[What the task requires] Show every line in the material below in which the string "activation" appears.
-- Available records follows --
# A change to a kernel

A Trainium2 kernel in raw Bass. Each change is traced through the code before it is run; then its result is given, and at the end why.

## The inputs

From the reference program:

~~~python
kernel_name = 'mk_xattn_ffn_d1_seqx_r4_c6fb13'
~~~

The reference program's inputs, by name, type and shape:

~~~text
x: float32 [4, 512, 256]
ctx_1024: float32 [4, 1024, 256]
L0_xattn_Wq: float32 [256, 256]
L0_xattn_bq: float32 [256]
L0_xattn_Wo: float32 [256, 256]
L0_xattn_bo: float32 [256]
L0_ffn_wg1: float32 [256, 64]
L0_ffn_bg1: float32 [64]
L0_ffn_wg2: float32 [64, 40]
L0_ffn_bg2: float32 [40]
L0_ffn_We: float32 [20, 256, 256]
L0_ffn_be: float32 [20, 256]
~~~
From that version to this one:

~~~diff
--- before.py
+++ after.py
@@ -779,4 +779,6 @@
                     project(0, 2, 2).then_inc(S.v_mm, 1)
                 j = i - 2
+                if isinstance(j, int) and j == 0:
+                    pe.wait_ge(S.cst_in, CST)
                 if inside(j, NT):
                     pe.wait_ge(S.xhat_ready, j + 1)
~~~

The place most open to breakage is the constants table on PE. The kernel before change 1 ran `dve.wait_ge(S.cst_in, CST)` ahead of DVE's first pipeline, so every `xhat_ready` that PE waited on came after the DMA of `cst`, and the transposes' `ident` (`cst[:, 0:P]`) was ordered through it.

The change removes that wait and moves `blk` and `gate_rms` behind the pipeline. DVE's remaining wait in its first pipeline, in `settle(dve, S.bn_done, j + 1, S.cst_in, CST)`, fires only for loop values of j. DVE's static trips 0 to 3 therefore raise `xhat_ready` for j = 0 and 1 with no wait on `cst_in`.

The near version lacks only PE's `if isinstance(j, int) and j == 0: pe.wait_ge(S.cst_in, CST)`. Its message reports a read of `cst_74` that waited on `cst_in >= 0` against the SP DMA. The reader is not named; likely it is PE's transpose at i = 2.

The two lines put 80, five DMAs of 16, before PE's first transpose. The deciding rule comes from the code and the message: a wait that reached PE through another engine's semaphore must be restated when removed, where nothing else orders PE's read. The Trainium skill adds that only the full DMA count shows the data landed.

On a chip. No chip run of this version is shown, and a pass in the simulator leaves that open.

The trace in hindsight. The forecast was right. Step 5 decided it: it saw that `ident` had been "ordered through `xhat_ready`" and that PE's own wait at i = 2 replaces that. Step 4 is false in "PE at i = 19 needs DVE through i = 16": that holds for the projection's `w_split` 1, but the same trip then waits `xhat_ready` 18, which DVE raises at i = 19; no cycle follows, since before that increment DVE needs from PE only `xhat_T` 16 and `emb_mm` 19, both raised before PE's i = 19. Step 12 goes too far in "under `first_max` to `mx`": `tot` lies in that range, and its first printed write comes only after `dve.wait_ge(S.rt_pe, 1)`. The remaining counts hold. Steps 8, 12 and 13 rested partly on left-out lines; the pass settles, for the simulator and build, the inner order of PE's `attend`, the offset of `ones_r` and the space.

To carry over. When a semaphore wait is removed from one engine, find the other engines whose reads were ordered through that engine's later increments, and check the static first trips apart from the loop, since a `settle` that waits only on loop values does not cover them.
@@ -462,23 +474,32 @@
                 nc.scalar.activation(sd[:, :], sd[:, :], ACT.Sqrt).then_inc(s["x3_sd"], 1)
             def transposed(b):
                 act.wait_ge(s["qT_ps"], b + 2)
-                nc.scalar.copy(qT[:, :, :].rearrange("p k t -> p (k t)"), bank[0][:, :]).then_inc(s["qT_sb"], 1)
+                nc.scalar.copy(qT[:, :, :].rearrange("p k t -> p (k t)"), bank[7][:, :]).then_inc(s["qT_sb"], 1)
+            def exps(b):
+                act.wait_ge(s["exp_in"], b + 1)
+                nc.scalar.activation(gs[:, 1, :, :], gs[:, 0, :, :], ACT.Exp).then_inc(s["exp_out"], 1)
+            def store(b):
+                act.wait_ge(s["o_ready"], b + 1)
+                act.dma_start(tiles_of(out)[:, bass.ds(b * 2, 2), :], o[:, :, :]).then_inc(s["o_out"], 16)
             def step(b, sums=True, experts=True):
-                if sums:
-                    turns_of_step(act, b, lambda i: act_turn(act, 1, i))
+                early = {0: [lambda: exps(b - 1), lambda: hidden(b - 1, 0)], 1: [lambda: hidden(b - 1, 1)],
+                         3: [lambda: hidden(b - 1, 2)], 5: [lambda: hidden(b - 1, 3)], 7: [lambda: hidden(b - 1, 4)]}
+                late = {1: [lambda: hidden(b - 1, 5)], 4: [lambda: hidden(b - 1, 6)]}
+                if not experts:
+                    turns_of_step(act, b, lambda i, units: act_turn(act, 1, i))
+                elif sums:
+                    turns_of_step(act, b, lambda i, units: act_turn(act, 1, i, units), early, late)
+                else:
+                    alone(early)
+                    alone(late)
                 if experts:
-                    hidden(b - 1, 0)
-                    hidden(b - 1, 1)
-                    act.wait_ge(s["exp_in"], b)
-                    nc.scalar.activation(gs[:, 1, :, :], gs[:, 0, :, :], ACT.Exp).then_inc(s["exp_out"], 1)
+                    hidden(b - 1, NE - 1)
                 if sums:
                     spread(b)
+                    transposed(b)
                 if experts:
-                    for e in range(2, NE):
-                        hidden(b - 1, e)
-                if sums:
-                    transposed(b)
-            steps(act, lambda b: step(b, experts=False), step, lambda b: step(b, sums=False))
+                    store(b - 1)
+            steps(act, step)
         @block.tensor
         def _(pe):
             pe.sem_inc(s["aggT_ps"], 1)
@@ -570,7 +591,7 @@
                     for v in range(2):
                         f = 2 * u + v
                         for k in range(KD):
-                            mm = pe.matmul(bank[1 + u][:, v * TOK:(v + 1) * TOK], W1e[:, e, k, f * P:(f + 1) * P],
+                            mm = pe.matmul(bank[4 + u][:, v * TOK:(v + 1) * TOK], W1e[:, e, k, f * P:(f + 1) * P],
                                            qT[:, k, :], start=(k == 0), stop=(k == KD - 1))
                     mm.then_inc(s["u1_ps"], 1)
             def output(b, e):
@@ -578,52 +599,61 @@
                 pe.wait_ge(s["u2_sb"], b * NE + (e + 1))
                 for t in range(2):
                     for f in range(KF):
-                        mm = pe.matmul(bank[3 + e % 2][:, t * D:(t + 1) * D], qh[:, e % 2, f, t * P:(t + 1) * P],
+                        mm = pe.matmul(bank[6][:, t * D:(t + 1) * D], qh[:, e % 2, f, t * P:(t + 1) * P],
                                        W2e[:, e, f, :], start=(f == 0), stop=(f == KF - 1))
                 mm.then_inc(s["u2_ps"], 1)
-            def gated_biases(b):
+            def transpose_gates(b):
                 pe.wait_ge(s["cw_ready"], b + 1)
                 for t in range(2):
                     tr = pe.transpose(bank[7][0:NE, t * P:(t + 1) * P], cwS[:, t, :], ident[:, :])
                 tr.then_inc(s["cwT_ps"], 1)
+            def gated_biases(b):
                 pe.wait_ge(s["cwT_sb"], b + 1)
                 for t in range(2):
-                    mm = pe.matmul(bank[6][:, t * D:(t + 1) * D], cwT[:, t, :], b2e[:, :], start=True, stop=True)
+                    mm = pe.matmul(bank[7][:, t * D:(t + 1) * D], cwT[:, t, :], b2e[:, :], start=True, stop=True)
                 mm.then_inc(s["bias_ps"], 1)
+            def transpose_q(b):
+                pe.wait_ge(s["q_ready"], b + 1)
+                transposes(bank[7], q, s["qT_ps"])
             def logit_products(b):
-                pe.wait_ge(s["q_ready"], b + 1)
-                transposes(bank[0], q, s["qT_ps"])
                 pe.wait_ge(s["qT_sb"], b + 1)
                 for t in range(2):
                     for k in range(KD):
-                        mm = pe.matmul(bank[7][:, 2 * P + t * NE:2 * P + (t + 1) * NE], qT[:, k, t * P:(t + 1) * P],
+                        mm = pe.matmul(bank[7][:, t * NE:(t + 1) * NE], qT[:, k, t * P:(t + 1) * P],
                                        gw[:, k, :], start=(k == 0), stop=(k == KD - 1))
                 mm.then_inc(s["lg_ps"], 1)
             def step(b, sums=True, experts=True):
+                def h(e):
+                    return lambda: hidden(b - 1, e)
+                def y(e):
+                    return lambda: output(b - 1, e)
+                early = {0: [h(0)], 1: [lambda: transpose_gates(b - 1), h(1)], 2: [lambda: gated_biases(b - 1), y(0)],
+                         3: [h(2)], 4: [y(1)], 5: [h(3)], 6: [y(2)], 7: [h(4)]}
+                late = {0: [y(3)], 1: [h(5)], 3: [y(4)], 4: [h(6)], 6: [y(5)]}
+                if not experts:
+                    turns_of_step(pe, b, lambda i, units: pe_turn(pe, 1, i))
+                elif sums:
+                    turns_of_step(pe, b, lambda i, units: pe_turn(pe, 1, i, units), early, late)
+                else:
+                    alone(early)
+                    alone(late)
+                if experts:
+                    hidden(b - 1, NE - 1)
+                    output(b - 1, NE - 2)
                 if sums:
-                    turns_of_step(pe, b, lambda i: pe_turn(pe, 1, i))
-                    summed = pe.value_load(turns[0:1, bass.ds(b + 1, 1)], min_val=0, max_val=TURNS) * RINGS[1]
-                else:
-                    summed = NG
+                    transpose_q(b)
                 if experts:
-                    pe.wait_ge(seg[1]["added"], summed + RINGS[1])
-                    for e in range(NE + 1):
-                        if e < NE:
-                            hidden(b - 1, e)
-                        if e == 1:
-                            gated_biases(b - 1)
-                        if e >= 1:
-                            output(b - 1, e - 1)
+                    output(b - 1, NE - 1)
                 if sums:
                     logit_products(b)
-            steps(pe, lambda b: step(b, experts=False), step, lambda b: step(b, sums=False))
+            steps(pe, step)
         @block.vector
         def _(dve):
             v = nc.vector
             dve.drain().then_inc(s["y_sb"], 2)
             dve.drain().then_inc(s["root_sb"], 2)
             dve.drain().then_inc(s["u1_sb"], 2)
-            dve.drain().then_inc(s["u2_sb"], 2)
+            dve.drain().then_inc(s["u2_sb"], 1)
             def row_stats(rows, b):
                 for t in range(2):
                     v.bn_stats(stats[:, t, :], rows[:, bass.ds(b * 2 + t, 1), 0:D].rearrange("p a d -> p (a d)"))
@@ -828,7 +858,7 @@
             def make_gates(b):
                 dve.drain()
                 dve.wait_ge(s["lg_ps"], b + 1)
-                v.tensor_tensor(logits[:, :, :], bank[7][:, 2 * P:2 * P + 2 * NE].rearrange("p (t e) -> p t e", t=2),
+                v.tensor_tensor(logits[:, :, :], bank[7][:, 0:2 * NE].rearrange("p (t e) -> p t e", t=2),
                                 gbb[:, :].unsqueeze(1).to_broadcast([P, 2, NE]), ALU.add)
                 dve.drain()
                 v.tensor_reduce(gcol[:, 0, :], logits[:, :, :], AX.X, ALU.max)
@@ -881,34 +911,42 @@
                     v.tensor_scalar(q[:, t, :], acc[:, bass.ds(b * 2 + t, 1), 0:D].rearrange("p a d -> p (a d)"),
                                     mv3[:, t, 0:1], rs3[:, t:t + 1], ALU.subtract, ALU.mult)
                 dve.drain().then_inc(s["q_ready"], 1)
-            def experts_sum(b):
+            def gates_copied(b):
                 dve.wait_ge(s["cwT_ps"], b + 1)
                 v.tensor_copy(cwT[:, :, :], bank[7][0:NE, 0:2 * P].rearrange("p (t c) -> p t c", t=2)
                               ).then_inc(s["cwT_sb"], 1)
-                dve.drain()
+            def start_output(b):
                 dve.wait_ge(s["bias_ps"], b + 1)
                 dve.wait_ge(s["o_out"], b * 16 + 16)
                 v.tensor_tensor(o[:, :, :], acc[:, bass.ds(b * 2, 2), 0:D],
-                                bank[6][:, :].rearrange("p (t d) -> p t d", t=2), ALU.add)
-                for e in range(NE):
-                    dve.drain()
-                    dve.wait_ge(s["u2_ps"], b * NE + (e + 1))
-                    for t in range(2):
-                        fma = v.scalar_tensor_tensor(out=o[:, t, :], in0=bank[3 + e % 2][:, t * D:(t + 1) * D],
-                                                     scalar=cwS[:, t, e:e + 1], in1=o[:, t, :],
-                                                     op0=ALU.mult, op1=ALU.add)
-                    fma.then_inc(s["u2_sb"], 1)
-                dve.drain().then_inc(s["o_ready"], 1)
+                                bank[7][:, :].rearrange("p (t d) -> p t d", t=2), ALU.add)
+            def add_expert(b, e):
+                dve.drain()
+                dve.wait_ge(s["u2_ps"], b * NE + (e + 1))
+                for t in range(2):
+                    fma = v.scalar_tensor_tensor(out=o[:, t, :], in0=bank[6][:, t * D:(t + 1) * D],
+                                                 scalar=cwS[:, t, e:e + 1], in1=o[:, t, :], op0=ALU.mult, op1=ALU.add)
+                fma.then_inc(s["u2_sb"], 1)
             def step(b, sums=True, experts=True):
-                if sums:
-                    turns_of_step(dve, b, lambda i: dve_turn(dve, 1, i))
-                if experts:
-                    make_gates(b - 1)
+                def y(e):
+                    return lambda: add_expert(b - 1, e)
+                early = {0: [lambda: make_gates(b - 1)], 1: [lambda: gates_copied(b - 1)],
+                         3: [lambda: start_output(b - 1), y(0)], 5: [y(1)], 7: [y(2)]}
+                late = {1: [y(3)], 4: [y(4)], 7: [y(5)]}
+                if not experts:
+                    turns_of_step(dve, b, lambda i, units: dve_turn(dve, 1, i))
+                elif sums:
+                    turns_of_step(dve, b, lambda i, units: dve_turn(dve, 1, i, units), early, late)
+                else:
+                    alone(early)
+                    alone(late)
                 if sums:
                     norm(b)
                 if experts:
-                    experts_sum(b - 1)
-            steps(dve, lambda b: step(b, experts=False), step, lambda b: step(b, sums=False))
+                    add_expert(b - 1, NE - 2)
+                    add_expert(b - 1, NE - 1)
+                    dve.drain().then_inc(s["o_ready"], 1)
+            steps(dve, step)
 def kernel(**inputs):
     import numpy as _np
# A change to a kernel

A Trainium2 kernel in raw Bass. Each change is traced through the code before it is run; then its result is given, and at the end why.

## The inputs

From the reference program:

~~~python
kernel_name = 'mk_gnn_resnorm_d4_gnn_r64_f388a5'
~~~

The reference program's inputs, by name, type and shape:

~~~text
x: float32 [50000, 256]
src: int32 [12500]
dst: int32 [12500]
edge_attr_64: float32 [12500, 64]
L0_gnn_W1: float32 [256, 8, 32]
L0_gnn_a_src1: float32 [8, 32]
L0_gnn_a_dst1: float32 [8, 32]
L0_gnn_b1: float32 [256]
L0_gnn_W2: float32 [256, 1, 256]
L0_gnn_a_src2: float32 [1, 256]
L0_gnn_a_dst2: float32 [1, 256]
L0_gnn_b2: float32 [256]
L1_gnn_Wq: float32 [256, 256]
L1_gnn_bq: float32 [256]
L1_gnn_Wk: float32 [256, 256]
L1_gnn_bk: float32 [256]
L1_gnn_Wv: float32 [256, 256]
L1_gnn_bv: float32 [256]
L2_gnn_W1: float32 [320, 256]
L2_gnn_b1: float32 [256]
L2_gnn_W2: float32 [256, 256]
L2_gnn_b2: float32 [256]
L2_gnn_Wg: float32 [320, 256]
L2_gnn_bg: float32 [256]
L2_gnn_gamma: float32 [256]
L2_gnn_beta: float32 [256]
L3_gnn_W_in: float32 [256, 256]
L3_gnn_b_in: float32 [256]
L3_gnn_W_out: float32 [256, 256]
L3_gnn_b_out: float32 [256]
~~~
-- Available records concluded --
[Answer to the problem]
                 nc.scalar.activation(sd[:, :], sd[:, :], ACT.Sqrt).then_inc(s["x3_sd"], 1)
+                nc.scalar.activation(gs[:, 1, :, :], gs[:, 0, :, :], ACT.Exp).then_inc(s["exp_out"], 1)
-                    nc.scalar.activation(gs[:, 1, :, :], gs[:, 0, :, :], ACT.Exp).then_inc(s["exp_out"], 1)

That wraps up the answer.